There is a risk of infection and sepsis if the aseptic technique for CVC connection and disconnection is not adhered to or if the CVC itself is handled in an unclean way between sessions. These risks are definite but not quantifiable and would result in the need for additional treatment such as intravenous antibiotic treatment which may require admission to hospital, further procedures under sedation or general anaesthetic such as removal of the existing CVC and a delayed insertion of a new CVC, critical illness or death.

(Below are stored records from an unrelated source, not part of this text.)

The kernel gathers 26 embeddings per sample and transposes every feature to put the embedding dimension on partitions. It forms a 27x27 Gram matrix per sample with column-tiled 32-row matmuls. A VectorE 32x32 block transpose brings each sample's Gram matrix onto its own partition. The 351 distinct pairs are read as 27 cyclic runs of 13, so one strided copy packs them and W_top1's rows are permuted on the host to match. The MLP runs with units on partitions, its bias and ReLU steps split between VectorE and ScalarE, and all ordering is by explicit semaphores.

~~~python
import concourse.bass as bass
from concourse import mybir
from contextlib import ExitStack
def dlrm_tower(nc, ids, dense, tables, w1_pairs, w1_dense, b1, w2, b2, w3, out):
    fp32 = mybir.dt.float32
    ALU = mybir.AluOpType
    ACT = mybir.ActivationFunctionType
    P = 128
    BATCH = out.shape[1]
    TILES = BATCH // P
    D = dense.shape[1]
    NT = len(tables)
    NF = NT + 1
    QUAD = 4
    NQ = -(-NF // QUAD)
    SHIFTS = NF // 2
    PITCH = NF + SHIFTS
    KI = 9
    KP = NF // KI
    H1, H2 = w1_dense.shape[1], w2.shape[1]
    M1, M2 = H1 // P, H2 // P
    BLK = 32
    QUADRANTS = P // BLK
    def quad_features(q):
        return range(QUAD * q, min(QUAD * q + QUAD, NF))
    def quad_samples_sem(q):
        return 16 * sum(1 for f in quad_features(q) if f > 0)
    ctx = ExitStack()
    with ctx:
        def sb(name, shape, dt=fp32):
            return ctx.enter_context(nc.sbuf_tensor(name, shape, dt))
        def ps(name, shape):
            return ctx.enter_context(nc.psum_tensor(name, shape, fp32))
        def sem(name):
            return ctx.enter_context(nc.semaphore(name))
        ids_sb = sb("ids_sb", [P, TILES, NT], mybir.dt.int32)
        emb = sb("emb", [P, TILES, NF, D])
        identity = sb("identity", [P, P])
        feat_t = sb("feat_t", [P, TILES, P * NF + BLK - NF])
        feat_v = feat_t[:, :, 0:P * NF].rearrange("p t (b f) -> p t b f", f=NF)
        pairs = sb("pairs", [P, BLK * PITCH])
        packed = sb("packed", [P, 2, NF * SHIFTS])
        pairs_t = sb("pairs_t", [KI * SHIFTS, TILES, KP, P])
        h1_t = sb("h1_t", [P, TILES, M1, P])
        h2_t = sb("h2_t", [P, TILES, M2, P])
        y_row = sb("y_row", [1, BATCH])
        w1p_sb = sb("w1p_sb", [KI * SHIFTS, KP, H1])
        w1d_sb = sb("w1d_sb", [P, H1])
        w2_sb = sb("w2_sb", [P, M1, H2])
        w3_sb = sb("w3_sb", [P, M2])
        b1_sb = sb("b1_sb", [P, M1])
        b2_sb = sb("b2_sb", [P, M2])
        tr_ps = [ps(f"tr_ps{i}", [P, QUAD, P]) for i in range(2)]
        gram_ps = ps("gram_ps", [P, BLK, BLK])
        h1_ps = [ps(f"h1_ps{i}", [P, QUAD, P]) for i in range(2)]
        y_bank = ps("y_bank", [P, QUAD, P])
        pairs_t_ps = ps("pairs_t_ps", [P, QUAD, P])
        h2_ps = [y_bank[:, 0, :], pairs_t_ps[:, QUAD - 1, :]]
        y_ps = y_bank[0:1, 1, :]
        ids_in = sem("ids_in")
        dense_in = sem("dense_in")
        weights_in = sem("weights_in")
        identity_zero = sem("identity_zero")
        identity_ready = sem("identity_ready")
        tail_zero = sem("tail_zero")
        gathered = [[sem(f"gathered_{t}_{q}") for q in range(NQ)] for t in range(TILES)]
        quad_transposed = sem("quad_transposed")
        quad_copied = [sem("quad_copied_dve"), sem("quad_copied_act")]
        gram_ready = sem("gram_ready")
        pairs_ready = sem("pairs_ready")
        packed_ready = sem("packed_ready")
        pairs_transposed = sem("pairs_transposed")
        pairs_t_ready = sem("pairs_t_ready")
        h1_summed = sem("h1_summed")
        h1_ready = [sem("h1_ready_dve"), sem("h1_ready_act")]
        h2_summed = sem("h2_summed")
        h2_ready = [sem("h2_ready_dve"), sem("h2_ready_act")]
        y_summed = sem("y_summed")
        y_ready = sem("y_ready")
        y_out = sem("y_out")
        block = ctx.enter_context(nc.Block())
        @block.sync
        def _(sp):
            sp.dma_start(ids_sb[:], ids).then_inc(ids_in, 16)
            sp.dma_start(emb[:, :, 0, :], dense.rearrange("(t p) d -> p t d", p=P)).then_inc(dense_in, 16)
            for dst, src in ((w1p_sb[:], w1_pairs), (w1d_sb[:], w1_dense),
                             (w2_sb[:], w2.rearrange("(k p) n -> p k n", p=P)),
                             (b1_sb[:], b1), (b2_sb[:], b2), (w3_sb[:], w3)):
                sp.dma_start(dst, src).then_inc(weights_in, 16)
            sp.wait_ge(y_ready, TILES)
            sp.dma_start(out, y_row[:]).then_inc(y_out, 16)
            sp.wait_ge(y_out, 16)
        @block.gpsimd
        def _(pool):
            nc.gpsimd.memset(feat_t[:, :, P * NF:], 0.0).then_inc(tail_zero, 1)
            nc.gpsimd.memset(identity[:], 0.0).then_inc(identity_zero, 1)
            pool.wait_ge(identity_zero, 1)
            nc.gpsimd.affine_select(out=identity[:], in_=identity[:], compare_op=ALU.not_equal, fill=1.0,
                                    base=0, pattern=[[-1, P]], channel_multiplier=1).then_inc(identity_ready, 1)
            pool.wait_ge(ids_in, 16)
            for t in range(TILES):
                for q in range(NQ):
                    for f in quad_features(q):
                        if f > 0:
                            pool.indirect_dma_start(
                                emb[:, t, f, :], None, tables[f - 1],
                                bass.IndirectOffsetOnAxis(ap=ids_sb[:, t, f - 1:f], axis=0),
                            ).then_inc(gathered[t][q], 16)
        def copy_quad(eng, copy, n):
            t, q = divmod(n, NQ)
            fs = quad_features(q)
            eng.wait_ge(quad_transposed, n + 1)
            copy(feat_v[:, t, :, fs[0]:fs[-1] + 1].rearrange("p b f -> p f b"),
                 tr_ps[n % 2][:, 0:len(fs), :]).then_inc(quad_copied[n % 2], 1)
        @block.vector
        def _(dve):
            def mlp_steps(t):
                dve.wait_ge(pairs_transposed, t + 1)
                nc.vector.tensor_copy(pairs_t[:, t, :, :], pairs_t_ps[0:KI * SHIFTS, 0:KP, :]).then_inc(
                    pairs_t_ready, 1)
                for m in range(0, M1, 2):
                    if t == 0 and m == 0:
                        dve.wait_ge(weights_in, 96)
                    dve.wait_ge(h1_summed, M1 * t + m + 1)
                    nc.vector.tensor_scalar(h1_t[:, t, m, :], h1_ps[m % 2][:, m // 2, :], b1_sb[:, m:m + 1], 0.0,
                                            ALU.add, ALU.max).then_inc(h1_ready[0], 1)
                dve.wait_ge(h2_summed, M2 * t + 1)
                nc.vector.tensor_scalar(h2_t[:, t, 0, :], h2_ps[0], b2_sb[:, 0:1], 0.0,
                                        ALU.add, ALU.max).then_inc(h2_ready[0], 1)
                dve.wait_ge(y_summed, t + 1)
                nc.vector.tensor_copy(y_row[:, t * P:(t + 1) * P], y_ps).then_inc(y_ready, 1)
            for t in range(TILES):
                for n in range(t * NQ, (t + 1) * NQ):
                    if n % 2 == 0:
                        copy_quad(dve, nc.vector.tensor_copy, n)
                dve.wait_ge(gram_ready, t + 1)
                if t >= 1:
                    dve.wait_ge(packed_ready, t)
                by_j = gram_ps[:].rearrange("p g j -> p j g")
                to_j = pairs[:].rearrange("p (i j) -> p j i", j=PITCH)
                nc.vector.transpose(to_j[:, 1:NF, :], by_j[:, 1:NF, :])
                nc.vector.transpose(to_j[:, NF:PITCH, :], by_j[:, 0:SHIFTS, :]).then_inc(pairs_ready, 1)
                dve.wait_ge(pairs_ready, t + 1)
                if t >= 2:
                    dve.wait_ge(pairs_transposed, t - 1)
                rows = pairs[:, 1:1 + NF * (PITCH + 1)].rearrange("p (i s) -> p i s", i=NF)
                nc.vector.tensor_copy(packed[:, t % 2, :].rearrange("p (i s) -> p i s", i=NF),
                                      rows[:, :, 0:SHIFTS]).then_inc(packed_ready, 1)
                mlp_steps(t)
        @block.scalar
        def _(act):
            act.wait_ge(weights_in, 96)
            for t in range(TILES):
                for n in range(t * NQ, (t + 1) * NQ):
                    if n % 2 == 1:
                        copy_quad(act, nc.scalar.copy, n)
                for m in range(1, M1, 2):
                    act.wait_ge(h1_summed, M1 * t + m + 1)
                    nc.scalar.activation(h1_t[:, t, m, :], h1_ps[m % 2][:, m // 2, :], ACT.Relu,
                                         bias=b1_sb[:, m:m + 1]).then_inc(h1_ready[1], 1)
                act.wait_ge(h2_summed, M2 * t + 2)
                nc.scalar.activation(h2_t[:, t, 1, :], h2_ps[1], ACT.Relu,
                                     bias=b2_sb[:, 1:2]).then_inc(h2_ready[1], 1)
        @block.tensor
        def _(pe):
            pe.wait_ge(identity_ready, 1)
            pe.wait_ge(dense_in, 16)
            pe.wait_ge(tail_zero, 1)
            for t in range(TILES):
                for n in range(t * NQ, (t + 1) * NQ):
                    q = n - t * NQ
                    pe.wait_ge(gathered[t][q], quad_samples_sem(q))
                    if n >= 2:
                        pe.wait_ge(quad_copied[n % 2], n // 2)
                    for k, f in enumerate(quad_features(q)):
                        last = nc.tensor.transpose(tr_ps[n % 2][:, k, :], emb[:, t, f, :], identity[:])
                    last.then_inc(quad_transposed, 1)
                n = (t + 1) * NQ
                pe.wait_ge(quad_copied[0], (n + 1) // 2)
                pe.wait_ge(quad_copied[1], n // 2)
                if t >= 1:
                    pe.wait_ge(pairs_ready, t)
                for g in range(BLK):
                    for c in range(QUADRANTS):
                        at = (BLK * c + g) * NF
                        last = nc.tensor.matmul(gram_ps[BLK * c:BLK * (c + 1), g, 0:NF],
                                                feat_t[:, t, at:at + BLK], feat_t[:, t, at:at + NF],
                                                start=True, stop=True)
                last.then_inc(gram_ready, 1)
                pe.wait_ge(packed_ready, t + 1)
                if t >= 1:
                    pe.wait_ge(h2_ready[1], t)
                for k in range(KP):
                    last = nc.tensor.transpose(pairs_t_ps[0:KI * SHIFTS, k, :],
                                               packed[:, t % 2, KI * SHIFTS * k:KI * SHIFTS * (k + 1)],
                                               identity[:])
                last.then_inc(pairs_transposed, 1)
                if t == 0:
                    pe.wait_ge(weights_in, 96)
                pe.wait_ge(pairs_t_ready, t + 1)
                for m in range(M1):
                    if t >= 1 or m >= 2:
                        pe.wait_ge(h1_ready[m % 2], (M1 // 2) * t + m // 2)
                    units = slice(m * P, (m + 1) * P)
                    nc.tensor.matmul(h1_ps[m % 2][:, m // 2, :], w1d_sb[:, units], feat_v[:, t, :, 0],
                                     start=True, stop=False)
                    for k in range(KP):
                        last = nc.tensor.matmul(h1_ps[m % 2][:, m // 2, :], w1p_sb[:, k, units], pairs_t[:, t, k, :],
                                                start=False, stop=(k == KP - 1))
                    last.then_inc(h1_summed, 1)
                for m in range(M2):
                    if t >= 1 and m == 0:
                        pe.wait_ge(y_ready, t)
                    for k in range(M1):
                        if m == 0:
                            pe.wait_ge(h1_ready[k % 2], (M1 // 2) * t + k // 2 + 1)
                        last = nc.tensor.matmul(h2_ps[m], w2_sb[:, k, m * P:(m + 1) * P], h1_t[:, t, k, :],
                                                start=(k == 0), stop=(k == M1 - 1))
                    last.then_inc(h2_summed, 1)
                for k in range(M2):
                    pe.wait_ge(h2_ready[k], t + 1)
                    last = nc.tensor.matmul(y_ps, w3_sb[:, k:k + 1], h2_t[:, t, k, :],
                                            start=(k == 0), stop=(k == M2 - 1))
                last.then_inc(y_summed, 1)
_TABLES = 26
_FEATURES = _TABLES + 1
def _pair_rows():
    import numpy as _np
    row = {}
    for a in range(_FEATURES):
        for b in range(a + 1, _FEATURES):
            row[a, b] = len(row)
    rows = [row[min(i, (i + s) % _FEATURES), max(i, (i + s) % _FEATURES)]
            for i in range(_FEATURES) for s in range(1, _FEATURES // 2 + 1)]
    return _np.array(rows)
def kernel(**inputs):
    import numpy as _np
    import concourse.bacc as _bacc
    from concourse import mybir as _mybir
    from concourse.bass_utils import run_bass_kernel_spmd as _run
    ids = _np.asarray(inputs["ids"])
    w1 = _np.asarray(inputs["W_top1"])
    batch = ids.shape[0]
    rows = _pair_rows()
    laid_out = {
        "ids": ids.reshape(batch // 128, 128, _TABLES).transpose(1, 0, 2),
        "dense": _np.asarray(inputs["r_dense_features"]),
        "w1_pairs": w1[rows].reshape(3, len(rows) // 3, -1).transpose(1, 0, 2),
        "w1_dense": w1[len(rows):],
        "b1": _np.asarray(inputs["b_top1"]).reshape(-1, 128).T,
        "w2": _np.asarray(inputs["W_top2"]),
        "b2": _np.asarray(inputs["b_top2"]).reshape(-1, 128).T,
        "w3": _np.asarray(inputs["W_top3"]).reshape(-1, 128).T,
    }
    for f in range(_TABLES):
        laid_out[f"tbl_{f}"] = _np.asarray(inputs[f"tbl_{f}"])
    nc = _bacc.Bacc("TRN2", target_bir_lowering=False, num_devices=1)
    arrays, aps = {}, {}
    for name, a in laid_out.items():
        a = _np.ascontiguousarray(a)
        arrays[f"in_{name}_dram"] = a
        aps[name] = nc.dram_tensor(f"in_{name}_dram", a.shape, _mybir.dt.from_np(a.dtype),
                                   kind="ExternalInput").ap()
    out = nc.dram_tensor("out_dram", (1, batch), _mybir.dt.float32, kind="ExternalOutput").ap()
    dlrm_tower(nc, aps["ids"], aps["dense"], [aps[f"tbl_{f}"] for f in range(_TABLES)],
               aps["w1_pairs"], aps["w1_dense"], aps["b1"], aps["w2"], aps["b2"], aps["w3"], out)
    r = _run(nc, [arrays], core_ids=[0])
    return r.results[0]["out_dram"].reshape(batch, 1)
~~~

Insertion of the tunnelled CVC is a procedure usually performed under local anaesthetic with the patient in a flat and stationary position for close to 45 minutes. Jordan would require a general anaesthetic for this procedure as he did for his previous procedures such as the RIG, kidney biopsy and gastrointestinal endoscopy. The procedure would be carried out in a theatre or the interventional radiology suite of the hospital. The timing of the procedure would depend upon the availability of the anaesthetist and the operator inserting the CVC (either a renal physician or an interventional radiologist).
The timing of insertion of a new tunnelled CVC following controlled removal or accidental dislodgment of the previous CVC would depend on other factors such as the urgency of dialysis and concern over infection in the bloodstream. An infection in the bloodstream may result in a need to wait for at least 48 hrs after removal of the old CVC to allow intravenous antibiotics to work before a new CVC is inserted. An increased blood potassium would represent urgency and may require the insertion of a CVC during non-routine hours with Jordan having to be placed on an emergency theatre list to obtain an anaesthetist to attend.
Removal of a tunnelled CVC due to infection is a procedure usually performed under local anaesthetic with the patient in a flat and stationary position for close to 15 to 30 minutes. Again, this would require the presence of an anaesthetist and an operator performing the procedure who would be a renal physician. Jordan would require at least intravenous deep sedation and perhaps general anaesthesia.
Repeated insertion of CVCs results in the veins being ‘used up’ with a subsequent difficulty in establishing dialysis access. There is a small and finite number of suitable veins that can be used for a tunnelled CVC.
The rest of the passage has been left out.